Die Nachtigall begann zu singen, weil sie befürchtete, dass es gleich wieder Streit geben würde und wollte mit ihrem Gesang die Gemüter besänftigen.

Sie tat Gutes, in dem sie ihr Gesang den anderen darbot, denn auf einmal wurde es wieder still und man spürte regelrecht, wie sich die Gemüter beruhigten. Die Angst vor dem Ungewissen hatten doch viele Tiere ergriffen und jetzt war es an der Zeit, für Zusammenhalt zu sorgen. Die Kleinen hatten Ehrfurcht vor den Großen und getrauten sich erst gar nicht, auf sie zuzugehen und zu fragen, ob sie ein Plätzchen zum Tragen bei ihnen finden könnten.

Durch das schöne Lied der Nachtigall lösten sich die Ängste ein wenig auf und Mut und Hoffnung stieg in vielen auf. Man konnte schon fast sagen, dass durch den Gesang und durch die Musik eine heitere Stimmung entstand.
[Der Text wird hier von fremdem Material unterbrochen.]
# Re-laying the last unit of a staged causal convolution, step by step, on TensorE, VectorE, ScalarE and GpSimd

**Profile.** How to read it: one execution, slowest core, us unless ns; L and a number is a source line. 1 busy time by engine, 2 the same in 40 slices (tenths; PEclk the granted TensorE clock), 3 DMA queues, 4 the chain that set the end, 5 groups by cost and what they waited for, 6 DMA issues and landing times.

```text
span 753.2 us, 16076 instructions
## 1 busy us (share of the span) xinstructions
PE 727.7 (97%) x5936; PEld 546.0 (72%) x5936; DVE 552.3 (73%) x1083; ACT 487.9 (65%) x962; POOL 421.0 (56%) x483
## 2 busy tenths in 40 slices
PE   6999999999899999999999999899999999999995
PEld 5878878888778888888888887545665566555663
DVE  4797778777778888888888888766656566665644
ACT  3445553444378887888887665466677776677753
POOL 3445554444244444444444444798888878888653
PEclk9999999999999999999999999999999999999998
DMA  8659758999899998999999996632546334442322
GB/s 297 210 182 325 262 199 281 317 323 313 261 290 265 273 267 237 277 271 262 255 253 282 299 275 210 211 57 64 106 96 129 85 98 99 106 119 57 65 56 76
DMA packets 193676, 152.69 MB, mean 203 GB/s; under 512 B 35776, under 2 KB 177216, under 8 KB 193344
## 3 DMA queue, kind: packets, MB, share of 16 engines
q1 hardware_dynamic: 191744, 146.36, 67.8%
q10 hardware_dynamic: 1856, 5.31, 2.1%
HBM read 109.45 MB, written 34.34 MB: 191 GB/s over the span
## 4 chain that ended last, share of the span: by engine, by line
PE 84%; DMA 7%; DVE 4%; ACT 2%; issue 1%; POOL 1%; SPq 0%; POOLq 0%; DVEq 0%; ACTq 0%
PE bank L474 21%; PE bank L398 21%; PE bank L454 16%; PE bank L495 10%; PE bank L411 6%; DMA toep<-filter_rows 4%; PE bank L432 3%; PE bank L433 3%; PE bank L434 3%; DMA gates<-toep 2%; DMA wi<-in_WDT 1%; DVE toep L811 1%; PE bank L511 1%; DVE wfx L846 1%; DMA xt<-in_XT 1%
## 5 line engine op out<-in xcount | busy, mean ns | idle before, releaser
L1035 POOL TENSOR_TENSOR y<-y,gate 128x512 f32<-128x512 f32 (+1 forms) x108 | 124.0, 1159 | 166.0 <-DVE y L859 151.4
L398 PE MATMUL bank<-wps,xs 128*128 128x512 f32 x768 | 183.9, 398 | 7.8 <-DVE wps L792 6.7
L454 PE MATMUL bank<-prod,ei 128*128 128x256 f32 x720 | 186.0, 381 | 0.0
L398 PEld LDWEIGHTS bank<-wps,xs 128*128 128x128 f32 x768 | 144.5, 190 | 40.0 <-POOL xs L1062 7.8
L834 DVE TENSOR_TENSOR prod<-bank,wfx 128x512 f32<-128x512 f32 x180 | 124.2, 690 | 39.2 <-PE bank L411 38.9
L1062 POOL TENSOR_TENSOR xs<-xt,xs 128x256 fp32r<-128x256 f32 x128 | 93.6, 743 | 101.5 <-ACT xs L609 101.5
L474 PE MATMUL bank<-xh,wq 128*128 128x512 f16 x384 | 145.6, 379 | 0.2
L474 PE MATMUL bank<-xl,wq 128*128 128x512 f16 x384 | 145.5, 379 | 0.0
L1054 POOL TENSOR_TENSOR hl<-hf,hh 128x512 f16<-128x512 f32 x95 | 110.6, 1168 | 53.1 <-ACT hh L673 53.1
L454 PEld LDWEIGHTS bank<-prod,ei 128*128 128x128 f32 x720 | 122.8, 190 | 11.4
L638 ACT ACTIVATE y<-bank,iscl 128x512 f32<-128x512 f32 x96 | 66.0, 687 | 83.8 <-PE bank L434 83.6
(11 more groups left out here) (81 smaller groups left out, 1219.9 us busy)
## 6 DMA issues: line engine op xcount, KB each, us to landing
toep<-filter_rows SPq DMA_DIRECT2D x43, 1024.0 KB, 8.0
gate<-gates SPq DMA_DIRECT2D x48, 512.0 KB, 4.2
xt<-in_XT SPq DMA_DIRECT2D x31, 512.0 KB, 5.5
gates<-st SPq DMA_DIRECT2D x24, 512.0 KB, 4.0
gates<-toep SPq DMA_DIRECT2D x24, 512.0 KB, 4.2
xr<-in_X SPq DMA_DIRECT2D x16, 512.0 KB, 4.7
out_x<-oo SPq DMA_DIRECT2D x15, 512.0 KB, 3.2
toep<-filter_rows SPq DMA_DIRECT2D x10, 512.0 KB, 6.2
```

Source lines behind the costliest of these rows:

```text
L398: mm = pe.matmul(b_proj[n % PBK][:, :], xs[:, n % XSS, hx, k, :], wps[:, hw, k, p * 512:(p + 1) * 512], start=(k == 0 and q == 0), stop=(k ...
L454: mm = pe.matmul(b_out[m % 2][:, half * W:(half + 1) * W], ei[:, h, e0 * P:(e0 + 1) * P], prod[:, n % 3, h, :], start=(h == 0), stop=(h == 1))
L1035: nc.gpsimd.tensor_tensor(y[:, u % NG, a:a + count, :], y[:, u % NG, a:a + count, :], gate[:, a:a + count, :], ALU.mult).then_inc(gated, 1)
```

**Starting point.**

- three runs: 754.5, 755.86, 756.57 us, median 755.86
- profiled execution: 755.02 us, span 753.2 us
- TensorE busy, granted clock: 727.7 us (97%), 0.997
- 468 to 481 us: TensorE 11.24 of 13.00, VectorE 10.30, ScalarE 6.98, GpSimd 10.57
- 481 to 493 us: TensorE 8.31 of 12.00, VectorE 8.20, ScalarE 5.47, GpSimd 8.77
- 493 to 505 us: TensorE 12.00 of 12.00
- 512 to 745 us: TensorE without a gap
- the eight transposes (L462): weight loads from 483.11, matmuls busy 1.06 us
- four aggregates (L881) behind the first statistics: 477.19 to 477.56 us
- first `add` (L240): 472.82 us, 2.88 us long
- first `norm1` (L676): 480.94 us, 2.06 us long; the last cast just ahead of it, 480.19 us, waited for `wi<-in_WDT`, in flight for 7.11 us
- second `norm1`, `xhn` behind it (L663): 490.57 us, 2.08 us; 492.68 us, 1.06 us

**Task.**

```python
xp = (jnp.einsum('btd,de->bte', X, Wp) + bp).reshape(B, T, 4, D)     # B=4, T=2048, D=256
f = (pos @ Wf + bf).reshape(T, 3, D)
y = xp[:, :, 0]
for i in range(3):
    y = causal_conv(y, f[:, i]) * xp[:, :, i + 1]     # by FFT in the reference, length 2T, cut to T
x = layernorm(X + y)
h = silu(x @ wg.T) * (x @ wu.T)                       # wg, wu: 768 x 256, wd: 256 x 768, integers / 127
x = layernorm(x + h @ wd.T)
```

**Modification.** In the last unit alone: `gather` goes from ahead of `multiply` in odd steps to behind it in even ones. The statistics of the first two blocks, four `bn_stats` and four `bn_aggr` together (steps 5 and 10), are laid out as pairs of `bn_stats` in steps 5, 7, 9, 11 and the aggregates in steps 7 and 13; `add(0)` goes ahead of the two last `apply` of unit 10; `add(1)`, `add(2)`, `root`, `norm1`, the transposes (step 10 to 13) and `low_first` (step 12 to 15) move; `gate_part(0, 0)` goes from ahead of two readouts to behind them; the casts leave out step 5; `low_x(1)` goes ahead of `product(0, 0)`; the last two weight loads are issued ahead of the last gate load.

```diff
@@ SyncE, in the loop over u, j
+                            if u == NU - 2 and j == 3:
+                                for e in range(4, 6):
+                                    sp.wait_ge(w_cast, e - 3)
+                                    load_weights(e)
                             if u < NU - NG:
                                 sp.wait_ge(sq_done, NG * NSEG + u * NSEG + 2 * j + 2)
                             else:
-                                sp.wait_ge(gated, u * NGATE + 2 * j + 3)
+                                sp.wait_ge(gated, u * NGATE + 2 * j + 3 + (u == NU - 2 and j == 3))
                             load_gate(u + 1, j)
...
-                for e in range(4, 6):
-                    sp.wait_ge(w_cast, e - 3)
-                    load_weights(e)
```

Viele Tiere lauschten einfach nur zu und andere summten ihr Lied mit.

Die Bienchen fingen an, den Tönen neue Tonfolgen zu schenken, es ergab ein schönes Klangbild. Jetzt ging alles recht schnell mit der Aufteilung der Helfertiere. Jedes kleine Tier fand sein Helfertier und so konnten alle ihren Weg weiter gehen. Durch das Lied der Nachtigall wurden einige der Tiere mutiger und sie sangen alte Lieder zusammen. Stück für Stück stiegen die Tiere ins Lied mit ein und am Schluss sangen und tönten alle mit.

Jetzt schien der Weg leichter zu gehen, die Stimmung unter den Tieren war heiter und gelassen und so kam es, dass sie bald ein großes Licht vor sich sahen. Das Ende des Tunnels war in Sicht. Viele Tiere freuten sich darüber, einige jedoch hatten ein wenig Angst vor dem Unbekannten.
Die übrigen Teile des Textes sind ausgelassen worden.